Strange, Mordo and Wong eventually team up and fight Kaecilius in Hong Kong in a battle that takes place while time is rewinding around them in another great spectacle. Despite their best efforts Dormammu arrives and begins to devour the Earth, but Strange uses a time loop to trap himself and the other-dimensional being until he agrees to leave this dimension alone, and to take his devoted “followers” with him. With the world safe Doctor Strange settles into the New York building of the sect and even talks to Thor in a mid-credits scene. In a post credits scene we see Mordo has become disillusioned with the order after hearing of the Ancient One’s use of forbidden magic, so he begins to take matters into his own hands and steals the magic that was keeping the disabled man able again… what a complete bastard.
Did he seriously not look in a mirror at his new eyes and go “Hmm… Maybe Dormammu is evil after all…”
Honestly, not a lot. It does suffer from what a lot of origin films suffer from and that’s a villain that isn’t as well developed. We get that Kaecilius wants eternal life via Dormammu’s timeless dimension and … that’s about it. He does his job and I always have time for Mads Mikkelsen, but it does have to be said that in having to establish Strange, the sorcerers and the concept of magic and other dimensions in the same film, the villain got the short straw. Same goes for Rachel McAdams as Christine Palmer, who never gets out of “female love interest” as her character’s reason for being in the film…
It’s Doctor Strange!
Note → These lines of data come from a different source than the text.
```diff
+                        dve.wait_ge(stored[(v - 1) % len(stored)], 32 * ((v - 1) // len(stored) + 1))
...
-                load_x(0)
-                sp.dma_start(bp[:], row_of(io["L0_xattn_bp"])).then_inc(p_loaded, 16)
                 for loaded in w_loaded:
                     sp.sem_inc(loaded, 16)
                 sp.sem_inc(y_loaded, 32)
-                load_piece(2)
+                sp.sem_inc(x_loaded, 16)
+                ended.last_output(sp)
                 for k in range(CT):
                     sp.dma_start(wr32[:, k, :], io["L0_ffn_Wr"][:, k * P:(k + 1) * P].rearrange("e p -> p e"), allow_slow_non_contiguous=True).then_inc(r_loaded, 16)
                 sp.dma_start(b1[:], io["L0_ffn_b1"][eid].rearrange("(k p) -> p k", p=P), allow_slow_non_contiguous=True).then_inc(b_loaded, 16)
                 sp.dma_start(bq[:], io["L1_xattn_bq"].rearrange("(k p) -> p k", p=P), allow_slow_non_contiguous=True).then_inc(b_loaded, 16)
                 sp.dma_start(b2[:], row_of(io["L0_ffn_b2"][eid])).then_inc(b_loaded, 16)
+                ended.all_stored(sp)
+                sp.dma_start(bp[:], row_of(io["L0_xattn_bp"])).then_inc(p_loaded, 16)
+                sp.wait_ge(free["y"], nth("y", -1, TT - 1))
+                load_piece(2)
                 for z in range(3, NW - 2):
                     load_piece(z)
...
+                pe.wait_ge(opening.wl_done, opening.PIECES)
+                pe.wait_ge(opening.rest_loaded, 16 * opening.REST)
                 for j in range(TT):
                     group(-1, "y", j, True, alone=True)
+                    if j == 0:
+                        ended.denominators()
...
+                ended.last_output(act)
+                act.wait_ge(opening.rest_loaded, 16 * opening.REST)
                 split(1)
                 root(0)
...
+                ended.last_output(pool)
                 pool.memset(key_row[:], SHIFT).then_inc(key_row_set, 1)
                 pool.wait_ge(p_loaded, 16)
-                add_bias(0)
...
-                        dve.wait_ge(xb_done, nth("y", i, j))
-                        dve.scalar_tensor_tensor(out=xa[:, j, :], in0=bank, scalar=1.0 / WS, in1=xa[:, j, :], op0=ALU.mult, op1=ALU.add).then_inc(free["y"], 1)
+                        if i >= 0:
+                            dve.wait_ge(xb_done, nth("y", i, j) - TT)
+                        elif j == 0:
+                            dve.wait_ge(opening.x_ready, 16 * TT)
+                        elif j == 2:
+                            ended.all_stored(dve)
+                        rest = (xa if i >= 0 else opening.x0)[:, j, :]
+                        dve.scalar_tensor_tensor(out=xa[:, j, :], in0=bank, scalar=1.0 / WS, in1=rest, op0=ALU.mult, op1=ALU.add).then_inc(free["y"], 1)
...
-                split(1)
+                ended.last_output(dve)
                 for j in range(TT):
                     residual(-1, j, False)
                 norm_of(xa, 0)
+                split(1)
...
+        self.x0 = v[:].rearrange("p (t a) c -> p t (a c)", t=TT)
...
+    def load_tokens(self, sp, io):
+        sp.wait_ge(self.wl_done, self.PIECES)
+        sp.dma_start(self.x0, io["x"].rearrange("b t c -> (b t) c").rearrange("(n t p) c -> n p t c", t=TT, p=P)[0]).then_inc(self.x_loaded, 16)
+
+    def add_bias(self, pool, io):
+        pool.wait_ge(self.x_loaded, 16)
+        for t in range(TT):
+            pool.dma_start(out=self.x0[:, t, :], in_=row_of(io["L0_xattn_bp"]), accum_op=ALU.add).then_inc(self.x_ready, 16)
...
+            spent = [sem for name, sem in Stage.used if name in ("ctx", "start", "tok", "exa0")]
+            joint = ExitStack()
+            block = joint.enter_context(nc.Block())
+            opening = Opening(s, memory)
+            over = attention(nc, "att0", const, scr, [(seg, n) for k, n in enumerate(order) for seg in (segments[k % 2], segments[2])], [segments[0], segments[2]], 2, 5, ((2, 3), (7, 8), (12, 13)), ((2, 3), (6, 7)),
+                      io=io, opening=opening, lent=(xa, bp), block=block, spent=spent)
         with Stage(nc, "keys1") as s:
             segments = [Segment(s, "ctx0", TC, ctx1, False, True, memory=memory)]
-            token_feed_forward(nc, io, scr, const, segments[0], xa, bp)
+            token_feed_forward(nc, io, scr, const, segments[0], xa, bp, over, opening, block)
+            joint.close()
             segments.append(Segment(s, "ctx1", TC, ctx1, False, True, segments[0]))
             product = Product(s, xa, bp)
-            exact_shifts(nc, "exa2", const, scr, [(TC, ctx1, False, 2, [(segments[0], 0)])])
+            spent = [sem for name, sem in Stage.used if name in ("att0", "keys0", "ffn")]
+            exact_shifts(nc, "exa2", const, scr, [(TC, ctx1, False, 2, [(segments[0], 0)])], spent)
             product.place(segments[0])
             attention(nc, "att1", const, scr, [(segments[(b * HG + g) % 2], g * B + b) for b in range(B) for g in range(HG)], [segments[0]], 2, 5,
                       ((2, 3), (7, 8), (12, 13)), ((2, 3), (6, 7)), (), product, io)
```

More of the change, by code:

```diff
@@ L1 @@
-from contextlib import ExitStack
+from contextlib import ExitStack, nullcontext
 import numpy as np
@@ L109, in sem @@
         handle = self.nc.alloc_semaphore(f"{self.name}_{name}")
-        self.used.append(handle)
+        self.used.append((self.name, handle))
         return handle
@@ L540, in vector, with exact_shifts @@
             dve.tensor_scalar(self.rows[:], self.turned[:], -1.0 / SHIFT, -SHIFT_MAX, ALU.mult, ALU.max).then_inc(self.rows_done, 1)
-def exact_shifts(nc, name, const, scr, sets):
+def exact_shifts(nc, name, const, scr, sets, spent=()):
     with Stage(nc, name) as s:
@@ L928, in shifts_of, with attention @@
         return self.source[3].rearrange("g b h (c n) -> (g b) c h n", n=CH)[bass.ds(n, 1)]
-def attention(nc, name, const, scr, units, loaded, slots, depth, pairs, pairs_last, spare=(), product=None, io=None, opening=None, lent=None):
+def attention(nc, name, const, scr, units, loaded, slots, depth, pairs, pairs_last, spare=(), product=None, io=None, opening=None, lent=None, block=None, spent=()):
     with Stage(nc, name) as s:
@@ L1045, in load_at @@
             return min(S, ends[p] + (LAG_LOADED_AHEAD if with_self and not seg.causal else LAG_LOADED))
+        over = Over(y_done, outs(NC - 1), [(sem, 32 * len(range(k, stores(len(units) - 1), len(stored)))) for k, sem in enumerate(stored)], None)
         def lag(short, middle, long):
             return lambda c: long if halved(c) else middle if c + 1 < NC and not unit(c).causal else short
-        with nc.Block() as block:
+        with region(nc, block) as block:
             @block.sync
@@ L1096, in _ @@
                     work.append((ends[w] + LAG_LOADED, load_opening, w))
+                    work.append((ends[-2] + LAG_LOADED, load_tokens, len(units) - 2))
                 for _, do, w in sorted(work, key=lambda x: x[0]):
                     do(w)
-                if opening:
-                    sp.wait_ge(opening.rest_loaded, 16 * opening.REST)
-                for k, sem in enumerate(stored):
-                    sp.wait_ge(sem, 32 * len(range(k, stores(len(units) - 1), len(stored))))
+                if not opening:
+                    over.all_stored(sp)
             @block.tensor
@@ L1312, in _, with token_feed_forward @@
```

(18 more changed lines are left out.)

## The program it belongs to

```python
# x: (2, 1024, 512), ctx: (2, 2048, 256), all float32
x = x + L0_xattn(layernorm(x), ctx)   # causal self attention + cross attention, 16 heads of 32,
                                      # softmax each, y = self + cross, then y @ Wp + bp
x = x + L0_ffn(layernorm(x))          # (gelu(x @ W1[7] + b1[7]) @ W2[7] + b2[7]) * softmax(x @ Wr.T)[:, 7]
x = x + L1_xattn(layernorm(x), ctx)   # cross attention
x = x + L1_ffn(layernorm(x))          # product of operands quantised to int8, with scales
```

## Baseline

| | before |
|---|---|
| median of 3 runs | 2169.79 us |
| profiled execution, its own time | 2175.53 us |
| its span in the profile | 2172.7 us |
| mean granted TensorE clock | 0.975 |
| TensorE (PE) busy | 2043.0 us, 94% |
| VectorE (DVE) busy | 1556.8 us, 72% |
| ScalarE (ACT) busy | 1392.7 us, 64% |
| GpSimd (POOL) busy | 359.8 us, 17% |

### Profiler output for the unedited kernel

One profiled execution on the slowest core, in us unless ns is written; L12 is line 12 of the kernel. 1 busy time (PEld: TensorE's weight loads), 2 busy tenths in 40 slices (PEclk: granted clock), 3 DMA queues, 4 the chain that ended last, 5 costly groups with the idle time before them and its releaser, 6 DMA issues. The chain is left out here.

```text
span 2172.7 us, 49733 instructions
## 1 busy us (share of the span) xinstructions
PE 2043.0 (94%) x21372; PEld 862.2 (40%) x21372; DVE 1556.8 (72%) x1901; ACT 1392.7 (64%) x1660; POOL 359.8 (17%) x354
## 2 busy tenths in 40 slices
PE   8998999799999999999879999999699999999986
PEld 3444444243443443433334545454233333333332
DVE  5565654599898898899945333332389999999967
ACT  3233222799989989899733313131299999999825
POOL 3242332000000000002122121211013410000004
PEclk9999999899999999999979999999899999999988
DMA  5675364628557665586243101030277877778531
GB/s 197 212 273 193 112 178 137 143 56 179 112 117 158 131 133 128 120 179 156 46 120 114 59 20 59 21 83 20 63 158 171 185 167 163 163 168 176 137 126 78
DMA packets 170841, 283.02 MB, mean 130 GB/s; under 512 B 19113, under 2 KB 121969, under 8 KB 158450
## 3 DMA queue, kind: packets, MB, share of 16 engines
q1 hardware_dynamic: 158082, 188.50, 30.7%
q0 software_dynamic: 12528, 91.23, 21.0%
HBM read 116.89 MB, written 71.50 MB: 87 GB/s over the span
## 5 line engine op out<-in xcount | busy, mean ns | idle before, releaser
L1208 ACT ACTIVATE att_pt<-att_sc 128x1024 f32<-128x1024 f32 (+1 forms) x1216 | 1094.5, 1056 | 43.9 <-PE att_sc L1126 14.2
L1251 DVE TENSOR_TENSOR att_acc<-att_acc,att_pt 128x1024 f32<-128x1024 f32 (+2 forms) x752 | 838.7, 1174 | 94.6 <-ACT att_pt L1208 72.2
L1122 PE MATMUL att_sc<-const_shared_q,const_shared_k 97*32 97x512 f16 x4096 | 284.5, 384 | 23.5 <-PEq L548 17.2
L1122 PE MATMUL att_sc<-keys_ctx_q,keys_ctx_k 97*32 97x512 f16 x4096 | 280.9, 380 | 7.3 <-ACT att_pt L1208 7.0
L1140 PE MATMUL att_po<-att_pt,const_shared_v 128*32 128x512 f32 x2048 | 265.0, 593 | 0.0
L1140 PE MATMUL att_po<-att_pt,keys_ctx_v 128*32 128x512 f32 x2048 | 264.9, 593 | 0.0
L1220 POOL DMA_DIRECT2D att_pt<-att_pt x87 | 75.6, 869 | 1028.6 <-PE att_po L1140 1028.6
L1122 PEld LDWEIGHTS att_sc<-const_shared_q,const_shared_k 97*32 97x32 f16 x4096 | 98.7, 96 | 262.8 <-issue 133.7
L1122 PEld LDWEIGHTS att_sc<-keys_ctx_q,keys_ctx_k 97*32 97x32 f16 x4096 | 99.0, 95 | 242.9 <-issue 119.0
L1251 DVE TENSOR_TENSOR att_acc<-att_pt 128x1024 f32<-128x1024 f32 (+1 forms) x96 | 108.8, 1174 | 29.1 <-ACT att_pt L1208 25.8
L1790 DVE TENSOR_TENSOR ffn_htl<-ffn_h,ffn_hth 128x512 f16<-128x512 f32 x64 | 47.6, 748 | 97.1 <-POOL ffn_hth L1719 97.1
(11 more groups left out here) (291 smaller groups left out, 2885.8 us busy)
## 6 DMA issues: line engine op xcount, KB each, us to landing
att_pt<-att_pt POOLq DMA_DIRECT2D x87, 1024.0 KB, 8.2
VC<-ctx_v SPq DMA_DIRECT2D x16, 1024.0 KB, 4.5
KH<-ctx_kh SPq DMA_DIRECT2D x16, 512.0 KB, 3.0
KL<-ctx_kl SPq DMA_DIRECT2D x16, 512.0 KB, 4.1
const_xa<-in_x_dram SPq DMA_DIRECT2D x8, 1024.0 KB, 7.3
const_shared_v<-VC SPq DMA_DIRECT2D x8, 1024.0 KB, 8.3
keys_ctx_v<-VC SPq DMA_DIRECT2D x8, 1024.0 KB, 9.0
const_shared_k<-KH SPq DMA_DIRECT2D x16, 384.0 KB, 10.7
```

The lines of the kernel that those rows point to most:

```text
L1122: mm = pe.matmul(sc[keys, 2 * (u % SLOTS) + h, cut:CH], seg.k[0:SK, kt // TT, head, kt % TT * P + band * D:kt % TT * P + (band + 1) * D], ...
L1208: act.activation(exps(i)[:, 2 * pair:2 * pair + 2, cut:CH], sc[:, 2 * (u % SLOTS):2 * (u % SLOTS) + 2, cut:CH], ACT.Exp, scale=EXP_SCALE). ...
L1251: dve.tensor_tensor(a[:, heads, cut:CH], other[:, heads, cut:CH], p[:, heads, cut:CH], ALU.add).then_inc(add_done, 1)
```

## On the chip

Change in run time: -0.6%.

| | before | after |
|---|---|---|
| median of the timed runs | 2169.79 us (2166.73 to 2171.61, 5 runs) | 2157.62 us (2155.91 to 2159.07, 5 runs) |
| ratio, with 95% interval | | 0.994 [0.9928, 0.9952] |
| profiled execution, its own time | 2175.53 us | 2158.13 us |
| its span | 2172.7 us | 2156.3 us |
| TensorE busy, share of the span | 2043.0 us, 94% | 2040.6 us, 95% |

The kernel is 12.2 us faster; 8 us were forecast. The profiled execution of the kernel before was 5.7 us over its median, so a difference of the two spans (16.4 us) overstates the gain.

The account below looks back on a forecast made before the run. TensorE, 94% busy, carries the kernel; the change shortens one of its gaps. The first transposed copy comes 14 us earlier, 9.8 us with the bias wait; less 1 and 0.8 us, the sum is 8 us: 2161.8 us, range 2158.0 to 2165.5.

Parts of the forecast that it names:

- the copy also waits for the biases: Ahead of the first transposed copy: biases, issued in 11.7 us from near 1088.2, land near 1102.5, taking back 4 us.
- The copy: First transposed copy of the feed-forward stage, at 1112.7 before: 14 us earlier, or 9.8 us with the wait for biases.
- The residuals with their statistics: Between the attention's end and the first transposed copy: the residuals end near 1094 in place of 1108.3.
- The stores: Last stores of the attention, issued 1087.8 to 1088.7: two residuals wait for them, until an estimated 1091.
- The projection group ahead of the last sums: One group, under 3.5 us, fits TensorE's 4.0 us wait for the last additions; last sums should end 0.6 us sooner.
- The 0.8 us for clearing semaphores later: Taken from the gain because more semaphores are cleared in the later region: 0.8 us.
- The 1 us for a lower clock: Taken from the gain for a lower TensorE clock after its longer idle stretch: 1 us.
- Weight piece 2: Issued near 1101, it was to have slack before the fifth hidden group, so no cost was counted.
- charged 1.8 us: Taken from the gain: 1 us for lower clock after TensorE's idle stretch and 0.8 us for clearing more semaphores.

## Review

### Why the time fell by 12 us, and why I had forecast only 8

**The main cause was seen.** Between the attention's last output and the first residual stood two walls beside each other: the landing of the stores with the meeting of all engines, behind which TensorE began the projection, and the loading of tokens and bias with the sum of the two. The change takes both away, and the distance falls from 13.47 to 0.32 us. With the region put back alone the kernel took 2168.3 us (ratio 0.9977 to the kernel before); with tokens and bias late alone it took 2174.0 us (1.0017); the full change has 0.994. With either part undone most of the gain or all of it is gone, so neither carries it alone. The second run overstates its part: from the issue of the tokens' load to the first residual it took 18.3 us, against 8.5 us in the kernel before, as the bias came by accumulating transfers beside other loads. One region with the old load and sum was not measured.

He may or may not be here to bargain.
Doctor Strange nails the mix of magic and trippy visuals that made the comics (and indeed animated 90s versions of the character I loved) so appealing, while also neatly tying it in to the MCU as a whole surprisingly well. Some stunning visual effects and well-choreographed fight scenes add to the fun, and the cast is all served well, though Mads Mikkelsen’s villain is somewhat undercooked. Overall a really strong entry to the MCU’s overall whole.